EXERCISE OBJECTIVE:
Somewhere below are a line with "after the division." and a later line with "- Expert phase: Pool". Output exactly those lines and all lines between them.

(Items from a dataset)
>>>
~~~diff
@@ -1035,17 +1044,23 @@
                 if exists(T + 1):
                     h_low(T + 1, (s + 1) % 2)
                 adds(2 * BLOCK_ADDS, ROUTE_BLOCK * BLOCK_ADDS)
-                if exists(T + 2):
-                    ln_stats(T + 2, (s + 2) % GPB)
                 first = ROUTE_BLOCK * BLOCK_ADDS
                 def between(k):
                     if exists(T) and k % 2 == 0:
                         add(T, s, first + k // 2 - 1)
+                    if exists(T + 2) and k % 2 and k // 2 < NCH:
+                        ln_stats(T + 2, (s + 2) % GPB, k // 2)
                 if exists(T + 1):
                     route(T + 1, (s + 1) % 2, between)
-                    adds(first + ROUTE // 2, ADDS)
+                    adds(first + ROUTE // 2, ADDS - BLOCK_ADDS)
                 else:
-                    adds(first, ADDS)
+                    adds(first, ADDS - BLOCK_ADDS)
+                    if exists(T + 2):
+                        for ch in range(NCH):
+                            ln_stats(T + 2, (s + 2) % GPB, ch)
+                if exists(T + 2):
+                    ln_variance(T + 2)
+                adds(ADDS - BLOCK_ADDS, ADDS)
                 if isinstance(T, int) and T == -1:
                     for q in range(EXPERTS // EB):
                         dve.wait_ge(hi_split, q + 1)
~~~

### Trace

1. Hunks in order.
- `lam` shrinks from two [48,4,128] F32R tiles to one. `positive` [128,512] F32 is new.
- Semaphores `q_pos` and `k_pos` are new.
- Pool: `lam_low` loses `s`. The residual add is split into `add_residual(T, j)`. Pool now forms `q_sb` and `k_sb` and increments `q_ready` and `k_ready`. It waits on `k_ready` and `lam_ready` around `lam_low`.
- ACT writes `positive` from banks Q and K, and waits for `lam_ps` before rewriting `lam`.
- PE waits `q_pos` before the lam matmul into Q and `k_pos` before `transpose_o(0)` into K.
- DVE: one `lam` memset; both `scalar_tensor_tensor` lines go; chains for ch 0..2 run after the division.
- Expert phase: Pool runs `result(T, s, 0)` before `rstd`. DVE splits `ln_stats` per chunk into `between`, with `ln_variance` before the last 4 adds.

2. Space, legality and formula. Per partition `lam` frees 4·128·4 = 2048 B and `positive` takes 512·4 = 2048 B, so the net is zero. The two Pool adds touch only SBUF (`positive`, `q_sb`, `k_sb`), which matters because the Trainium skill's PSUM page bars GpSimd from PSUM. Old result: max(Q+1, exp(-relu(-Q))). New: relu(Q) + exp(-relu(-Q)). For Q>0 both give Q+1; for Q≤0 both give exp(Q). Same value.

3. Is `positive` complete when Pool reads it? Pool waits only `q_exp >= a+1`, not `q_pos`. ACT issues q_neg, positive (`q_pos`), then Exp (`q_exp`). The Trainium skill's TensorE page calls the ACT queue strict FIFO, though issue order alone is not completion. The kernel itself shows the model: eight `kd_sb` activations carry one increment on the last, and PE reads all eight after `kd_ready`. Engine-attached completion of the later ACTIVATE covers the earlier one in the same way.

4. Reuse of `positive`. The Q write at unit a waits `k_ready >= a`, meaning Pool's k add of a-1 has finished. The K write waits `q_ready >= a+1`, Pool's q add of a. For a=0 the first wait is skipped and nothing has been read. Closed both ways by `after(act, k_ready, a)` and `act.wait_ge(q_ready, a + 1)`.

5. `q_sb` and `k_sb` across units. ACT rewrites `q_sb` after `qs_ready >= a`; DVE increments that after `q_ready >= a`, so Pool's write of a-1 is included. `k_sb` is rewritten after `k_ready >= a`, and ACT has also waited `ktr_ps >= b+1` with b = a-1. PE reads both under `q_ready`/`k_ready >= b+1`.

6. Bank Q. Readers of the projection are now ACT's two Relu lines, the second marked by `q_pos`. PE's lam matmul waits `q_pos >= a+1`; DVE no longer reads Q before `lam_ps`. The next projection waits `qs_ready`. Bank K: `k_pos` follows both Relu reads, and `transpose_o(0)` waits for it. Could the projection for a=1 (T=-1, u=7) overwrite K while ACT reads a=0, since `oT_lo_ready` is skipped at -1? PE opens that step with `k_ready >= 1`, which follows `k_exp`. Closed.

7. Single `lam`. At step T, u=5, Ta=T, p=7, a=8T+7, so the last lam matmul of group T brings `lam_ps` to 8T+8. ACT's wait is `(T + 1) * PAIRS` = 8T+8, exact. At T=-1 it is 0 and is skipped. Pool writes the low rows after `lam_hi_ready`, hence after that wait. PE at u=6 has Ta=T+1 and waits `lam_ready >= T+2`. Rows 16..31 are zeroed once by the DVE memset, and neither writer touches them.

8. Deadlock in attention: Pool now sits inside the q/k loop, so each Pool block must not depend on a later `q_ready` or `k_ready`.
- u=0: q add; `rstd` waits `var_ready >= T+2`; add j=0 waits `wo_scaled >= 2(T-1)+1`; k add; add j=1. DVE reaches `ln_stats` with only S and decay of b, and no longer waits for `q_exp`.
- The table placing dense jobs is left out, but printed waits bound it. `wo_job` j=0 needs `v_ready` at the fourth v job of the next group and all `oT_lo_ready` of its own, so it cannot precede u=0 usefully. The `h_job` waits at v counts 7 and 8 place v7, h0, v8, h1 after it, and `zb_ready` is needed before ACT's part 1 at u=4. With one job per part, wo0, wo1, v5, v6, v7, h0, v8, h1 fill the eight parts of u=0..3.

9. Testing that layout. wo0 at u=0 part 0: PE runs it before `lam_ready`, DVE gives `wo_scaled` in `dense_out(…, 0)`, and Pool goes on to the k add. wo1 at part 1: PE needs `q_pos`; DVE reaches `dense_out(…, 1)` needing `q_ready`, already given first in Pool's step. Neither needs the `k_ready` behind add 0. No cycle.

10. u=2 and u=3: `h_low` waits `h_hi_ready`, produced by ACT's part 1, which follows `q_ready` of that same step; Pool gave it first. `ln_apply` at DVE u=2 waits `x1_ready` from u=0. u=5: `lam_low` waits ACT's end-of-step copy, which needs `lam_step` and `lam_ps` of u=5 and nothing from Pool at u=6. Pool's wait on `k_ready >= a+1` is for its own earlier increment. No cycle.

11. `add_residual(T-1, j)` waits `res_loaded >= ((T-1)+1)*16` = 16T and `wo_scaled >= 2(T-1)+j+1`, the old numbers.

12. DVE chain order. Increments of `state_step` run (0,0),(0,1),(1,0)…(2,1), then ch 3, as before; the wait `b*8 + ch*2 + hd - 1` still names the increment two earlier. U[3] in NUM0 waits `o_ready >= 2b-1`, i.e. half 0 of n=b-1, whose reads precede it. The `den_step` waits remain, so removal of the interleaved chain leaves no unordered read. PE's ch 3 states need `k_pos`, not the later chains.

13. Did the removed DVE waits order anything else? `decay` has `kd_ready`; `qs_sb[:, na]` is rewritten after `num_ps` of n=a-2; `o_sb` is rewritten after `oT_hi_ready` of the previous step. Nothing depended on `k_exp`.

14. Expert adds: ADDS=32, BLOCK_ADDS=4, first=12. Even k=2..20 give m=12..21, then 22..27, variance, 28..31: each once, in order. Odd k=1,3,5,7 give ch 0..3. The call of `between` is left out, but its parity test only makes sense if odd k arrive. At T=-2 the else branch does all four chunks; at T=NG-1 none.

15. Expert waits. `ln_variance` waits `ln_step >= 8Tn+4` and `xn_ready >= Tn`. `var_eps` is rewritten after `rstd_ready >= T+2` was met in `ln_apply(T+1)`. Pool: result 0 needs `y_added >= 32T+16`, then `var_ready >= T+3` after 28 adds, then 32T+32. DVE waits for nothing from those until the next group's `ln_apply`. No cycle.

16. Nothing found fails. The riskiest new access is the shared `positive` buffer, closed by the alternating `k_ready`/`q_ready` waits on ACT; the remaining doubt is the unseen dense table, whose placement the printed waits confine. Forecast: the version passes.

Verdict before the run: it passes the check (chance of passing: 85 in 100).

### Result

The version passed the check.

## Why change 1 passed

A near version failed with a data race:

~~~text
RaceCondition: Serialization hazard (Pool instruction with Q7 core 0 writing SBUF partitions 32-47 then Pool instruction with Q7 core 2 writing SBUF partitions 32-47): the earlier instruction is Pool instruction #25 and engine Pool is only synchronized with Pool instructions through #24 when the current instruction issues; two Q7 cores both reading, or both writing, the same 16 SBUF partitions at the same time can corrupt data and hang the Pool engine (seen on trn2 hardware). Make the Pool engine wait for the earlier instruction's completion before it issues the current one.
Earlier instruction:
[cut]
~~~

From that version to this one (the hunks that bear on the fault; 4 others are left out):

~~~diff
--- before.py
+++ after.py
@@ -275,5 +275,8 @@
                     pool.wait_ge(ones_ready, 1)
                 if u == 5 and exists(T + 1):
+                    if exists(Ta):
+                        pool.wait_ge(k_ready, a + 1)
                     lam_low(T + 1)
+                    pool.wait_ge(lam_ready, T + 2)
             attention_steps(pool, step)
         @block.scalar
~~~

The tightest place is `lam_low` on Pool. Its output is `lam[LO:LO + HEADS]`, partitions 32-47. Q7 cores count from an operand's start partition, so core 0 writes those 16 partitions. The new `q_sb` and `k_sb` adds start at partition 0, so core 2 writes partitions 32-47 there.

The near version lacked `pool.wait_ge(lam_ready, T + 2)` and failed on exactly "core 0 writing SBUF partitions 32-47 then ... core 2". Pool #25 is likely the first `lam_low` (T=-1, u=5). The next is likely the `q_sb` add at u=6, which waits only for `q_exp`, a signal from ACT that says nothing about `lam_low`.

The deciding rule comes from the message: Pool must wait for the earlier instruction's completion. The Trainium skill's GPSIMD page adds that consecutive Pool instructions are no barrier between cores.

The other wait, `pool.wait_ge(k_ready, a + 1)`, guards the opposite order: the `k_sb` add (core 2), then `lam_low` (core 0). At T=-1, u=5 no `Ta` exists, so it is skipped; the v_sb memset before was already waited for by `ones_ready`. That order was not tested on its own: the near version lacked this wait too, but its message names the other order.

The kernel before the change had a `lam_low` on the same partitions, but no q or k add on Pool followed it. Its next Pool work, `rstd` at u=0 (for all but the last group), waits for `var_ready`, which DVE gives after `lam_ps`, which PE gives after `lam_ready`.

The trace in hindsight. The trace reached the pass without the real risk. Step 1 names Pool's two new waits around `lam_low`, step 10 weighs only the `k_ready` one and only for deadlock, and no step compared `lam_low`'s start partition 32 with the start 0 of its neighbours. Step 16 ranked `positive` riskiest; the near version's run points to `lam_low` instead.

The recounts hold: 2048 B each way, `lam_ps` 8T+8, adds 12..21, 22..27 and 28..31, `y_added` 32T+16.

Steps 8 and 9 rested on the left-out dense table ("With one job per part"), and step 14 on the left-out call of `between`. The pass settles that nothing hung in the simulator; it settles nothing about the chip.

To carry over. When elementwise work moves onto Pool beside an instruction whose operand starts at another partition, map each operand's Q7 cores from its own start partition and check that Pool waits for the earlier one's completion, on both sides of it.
<<<
>>>
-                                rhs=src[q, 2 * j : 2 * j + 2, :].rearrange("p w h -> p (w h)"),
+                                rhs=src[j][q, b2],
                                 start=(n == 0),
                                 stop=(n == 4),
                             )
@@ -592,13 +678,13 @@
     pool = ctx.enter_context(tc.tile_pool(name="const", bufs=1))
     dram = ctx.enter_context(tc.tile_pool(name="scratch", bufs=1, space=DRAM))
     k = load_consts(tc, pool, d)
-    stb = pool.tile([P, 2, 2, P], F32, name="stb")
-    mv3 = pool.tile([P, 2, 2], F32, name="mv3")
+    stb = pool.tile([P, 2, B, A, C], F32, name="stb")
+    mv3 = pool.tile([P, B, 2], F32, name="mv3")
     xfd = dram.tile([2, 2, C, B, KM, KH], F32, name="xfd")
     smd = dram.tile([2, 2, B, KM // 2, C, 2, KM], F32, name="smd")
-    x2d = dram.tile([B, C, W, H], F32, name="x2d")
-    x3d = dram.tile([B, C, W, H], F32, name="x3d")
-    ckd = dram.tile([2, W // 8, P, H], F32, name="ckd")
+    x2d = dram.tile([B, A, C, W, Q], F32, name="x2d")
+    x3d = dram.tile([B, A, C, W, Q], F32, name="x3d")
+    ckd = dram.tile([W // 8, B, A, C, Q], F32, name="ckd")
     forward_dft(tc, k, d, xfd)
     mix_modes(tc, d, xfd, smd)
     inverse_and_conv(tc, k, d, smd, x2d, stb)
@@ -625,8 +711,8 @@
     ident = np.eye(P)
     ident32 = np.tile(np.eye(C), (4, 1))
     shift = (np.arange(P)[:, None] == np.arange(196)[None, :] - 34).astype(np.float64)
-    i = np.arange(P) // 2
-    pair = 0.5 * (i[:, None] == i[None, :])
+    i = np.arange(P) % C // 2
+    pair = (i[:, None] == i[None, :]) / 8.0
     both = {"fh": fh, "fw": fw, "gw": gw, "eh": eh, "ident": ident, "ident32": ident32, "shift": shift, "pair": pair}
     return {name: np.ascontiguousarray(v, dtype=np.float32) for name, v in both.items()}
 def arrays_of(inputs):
<<<
>>>
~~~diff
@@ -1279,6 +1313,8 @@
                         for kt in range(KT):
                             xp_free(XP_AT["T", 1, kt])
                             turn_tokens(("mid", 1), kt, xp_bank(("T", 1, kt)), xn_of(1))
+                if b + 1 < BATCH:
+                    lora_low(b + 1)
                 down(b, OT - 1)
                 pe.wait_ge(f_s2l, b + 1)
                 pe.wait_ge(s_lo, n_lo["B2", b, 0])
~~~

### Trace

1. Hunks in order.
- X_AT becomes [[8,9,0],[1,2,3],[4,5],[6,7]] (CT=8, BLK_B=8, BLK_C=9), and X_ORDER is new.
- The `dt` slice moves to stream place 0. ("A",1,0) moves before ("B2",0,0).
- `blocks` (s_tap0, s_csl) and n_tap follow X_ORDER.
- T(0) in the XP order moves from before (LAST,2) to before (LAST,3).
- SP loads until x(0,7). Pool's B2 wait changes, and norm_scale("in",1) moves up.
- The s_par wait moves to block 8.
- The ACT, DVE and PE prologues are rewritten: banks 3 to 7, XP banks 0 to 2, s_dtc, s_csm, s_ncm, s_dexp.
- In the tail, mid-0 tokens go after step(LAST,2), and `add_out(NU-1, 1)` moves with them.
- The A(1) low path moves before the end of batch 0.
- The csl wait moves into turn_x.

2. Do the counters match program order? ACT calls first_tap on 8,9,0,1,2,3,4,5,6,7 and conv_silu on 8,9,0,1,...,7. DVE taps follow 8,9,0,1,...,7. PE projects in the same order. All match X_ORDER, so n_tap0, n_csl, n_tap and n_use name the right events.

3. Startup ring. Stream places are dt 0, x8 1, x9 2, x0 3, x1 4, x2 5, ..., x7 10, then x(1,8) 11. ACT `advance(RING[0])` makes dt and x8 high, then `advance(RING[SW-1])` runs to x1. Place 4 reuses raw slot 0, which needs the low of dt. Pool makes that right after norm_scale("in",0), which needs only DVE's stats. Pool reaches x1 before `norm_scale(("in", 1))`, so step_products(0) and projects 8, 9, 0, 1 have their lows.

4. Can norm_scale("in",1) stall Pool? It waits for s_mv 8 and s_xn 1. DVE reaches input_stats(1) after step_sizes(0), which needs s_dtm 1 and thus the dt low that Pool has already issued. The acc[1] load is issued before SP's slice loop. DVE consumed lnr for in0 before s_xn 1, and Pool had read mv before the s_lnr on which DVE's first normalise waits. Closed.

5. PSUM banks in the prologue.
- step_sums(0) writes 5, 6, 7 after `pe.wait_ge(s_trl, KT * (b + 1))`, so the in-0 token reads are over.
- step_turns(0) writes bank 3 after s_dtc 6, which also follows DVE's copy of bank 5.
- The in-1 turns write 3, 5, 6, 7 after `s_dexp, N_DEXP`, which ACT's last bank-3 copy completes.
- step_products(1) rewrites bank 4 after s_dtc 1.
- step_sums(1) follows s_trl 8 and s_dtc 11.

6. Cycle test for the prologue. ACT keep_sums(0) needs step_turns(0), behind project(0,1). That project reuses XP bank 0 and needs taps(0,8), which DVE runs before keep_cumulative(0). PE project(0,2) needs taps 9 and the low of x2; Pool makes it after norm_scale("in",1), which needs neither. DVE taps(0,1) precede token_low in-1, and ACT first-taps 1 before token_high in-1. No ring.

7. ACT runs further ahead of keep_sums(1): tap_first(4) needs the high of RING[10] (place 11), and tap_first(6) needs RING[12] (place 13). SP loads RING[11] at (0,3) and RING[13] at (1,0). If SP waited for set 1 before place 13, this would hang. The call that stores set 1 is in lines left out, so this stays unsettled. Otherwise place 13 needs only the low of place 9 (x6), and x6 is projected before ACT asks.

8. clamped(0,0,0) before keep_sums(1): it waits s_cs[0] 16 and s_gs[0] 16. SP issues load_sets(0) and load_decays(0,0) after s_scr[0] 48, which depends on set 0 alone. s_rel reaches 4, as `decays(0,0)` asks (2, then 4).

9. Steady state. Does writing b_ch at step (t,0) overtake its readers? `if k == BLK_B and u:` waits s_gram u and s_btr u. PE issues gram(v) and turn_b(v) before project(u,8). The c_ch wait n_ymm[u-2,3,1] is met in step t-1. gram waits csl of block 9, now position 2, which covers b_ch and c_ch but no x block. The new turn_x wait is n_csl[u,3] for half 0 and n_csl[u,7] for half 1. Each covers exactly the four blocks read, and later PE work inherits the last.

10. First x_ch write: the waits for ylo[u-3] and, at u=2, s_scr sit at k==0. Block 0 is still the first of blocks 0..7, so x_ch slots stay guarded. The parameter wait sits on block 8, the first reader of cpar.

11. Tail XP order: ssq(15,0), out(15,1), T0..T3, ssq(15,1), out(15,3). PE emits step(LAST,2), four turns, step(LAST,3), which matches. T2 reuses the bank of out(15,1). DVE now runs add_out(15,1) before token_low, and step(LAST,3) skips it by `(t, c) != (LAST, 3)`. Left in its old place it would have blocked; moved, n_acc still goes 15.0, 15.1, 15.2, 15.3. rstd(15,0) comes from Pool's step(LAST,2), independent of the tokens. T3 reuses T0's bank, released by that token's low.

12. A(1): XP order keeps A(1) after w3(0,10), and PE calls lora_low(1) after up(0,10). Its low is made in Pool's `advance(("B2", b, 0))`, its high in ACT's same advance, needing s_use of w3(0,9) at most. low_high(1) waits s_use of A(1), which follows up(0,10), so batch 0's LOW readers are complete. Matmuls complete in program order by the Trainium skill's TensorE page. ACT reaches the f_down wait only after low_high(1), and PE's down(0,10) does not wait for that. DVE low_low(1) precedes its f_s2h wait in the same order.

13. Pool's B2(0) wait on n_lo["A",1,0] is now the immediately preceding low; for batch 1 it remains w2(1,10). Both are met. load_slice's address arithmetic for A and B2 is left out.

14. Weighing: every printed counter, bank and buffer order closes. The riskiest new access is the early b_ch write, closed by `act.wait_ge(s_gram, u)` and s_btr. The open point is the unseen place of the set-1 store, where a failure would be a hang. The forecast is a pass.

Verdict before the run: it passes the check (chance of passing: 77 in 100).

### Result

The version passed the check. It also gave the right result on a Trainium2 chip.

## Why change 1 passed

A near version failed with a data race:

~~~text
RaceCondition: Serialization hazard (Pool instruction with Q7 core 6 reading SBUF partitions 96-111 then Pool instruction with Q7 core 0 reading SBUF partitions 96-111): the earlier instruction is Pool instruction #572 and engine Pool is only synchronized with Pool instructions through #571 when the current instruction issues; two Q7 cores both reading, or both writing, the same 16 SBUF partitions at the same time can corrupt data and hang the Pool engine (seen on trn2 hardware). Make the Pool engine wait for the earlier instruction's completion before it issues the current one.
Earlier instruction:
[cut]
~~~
<<<
RESULT OF THIS EXERCISE:
- DVE: one `lam` memset; both `scalar_tensor_tensor` lines go; chains for ch 0..2 run after the division.
- Expert phase: Pool runs `result(T, s, 0)` before `rstd`. DVE splits `ln_stats` per chunk into `between`, with `ln_variance` before the last 4 adds.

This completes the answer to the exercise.